If you haven’t, please check out the previous article on how to formulate SLAM as an optimization problem

Why Graph Optimization

Frontend and Backend: the front end gives the transform from one frame to the next keyframe. The backend perrforms batch optimization, which takes multiple frames and observations, and try to minimize the total squared errors of estimated poses against observations.

Motivation: A classical SLAM frontend is like IMU, it is incremental, and have accumulative errors. The goal of graph optimization is we want to minimize the total squared error of a cost function that minimizes observation errors, see here See here. Then, we can use the sparsity of the Hessian and Jacobi matrices to achieve that. However, setting up the hessian and jacobi is manual, and the following optimziation process is quite “standard”.

So, we introduce graph optimization to add blocks to those matrices for those poses in the form of a graph, with nodes and edges.

How To Formulate SLAM Optimization Into A Graph

What are nodes: each node represents a pose of the robot’s trajectory. Each edge between two edges represent the relative position of the two poses.

A graph G is composed of vertices (V) and edges (E) $G={V,E}$. An edge can connect to 1 vertex (unary edge), 2 vertices (binary edge), or even multiple vertices (hyper edge). Most commonly, a graph has binary edges.

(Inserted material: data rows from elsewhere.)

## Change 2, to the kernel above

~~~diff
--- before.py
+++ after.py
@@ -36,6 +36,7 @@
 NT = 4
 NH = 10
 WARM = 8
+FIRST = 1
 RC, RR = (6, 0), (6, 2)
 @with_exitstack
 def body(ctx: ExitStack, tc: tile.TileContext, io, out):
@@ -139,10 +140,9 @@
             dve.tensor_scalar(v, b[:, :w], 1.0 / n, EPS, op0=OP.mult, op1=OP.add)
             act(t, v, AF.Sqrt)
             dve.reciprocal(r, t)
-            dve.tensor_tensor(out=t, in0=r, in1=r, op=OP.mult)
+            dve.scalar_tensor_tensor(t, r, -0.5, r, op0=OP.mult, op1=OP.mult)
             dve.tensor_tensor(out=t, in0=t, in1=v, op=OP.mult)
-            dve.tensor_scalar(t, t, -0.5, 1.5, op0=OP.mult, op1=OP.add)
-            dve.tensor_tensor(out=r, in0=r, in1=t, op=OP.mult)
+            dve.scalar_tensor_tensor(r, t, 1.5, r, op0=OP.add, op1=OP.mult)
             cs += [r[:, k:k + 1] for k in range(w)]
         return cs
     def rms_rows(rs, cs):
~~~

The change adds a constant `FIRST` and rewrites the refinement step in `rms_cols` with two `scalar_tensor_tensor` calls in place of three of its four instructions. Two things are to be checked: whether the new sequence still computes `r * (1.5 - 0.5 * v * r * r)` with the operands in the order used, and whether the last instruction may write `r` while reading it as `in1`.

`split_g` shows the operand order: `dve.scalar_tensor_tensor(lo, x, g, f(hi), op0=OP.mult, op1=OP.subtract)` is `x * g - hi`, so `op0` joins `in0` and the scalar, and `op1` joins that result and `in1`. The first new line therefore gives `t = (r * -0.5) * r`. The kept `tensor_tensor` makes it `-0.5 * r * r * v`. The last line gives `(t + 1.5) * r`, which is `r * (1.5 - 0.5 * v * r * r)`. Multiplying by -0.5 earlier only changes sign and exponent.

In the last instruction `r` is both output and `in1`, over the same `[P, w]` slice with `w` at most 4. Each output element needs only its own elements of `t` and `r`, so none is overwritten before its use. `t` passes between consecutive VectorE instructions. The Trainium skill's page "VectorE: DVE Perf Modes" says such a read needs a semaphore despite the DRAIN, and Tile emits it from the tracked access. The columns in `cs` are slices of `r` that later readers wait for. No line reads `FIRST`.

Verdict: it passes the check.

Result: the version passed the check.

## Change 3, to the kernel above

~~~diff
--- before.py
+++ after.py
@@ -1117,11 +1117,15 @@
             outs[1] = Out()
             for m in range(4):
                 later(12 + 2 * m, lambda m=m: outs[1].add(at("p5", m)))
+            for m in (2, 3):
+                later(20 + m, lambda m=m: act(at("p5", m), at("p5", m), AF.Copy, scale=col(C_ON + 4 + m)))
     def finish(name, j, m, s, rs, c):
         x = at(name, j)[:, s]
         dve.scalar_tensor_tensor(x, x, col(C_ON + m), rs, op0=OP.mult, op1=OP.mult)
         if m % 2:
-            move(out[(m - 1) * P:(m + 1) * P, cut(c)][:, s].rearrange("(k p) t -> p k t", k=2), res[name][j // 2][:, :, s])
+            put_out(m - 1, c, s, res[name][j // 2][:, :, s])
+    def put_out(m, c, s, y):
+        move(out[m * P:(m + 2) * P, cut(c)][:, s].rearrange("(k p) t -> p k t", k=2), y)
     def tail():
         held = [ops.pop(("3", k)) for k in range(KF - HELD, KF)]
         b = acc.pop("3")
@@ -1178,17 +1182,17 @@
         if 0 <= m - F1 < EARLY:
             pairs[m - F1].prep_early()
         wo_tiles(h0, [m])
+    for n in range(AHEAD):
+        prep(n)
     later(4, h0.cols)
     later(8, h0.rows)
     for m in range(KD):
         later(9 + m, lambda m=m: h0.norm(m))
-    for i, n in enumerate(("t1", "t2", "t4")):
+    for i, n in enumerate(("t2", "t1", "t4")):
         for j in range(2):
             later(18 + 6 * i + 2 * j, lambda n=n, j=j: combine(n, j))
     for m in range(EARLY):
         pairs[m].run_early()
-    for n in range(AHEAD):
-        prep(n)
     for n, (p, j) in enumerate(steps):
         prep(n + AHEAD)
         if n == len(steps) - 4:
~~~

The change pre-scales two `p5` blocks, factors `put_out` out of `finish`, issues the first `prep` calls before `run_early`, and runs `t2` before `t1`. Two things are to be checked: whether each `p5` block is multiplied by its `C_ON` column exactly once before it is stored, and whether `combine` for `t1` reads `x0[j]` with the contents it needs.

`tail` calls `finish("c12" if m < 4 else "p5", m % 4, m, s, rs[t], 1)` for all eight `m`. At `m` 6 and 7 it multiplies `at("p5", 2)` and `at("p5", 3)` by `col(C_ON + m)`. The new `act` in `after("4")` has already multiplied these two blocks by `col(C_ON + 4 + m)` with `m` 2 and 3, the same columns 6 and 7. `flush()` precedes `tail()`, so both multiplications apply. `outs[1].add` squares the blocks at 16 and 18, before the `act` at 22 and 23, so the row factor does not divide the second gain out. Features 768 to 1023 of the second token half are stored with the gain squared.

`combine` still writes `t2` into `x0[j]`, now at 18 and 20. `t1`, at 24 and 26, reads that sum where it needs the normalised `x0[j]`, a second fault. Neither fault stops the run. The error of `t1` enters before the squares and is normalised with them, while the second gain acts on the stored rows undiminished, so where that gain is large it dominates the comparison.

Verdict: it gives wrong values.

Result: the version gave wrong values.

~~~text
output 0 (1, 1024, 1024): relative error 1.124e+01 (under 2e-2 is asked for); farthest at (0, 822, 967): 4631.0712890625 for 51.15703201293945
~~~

But when there are hyper edges, this graph is called “hyper graph”.

Let’s look at an example:

We can form a graph with two types of nodes: 4 camera poses and 2 camera poses:

$x_1$ is 1 set of 6 parameters for $SE(3)$ Pose $T_{x1}$
$p_1$ is 1 set of 3 parameters for $(x,y,z)$ Pose $T_{p1}$

Then, we have two types of edges that represent an error:

$x_1x_2$ is an adjacent edge with odometry observation $\hat{T_{x1,x2}}$ . It represents $T_{x1. x2} - \hat{T_{x1,x2}}$ in $se(3)$
$x_1p_1$ is an observation edge (TODO is that right?) with observation $\hat{T_{x1,p_1}}$. For estimate $T_{p1}$, we can get error $T_{x1, p1} - \hat{T_{x1,p_1}}$.

Optimizers

Most SLAM problems are sparse, meaning they have a large number of variables, but relatively low number of edges. The SparseOptimizer is the most common type of optimizer used in SLAM. It first needs a block solver for computing Hessian jacobian, and Schur compliment in SparseBlockMatrix, a datastructure that represents sparse matrices with non-zero blocks only. Then, Sparse Optimizer needs a linear optimizer

CSparse: using QR Factorization and LU factorization
CHOLMOD: uses Cholesky Decomp. and is optimized for symmetric positive definite sparse amtrices.
PCG (Preconditioned Conjugate Gradient) TODO?

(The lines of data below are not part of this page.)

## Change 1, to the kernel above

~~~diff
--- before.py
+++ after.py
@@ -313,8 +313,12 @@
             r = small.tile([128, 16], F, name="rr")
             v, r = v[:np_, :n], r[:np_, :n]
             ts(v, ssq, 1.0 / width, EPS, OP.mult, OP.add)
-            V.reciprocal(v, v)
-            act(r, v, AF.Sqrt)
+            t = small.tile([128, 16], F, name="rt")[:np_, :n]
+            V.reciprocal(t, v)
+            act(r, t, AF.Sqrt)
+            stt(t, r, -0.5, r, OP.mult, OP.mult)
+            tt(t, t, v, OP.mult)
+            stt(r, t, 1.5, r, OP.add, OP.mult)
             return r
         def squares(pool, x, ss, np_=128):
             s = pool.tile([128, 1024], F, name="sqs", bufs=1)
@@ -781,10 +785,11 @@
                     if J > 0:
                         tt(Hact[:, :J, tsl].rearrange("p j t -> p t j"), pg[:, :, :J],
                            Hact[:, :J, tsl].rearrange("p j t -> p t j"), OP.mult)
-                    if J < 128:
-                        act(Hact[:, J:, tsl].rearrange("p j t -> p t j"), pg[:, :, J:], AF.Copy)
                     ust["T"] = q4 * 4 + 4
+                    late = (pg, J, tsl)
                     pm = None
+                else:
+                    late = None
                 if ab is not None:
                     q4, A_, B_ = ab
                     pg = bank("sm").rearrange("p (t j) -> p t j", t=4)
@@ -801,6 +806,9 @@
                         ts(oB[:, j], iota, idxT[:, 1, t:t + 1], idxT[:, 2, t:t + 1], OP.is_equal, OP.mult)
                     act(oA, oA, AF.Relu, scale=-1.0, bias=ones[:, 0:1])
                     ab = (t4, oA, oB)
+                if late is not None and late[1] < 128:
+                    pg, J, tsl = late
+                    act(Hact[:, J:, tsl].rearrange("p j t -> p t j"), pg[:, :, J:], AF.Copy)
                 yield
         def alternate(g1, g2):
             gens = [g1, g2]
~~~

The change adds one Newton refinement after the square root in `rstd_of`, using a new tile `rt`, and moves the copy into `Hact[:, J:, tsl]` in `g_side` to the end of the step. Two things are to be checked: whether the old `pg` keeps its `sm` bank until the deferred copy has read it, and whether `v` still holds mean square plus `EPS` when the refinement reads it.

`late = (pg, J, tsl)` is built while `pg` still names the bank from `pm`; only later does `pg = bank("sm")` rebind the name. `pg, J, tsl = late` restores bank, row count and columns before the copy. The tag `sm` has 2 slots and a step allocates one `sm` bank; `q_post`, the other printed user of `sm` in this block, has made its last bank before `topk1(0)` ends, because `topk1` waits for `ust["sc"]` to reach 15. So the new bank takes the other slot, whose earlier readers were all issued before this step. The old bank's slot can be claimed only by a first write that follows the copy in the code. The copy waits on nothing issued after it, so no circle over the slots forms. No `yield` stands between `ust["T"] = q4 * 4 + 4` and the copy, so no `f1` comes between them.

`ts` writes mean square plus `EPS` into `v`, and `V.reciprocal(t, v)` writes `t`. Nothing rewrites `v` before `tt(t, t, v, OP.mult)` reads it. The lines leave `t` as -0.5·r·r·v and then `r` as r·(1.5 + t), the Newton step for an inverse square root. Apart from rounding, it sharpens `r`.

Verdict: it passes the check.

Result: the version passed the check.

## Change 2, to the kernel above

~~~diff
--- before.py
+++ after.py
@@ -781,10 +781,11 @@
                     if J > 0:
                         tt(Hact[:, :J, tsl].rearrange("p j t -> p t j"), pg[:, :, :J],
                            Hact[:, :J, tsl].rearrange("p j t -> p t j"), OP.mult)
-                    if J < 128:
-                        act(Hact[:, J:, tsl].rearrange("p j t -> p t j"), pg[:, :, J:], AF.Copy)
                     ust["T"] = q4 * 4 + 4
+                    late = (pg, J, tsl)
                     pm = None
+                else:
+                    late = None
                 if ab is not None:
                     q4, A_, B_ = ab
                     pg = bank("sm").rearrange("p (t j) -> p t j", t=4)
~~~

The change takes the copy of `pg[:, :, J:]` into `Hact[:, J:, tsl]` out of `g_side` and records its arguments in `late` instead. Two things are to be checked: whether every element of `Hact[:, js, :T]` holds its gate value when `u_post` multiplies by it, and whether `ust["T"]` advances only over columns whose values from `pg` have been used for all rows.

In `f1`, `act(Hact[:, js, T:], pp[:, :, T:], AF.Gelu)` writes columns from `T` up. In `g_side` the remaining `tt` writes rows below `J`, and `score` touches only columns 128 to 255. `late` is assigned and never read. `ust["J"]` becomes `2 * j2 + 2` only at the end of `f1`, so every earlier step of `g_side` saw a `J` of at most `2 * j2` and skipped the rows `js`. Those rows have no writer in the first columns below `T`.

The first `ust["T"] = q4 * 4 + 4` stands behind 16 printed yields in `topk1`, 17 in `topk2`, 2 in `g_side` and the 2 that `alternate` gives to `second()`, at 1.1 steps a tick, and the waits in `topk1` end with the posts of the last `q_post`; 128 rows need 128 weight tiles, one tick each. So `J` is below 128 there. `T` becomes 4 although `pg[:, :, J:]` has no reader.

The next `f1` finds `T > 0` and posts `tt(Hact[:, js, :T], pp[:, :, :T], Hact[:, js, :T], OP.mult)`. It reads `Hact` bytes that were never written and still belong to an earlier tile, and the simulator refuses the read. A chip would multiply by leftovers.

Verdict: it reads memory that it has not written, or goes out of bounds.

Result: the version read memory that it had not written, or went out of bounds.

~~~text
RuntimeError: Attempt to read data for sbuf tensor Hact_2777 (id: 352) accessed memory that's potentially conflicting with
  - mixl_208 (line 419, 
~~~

SparseOptimizerIncremental: In online slam, optimization is done incrementally? TODO

Robust Kernels

In SLAM, it’s common to have mismatched feature points. In that case, we add an edge that we shouldn’t have added between a camera pose and a 3D point. The wrong edge could give huge error and high gradient, so high that just optimizing parameters associated could yield more gradient than the correct edges. One way to make up for it is to regulate an edge’s cost, so it doesn’t get too high nor gives too high of a gradient. Huber loss, cauchy loss are common examples. In SLAM terminology, loss is also called “kernel”. (How come people in different computer science disciplines love corn so much?)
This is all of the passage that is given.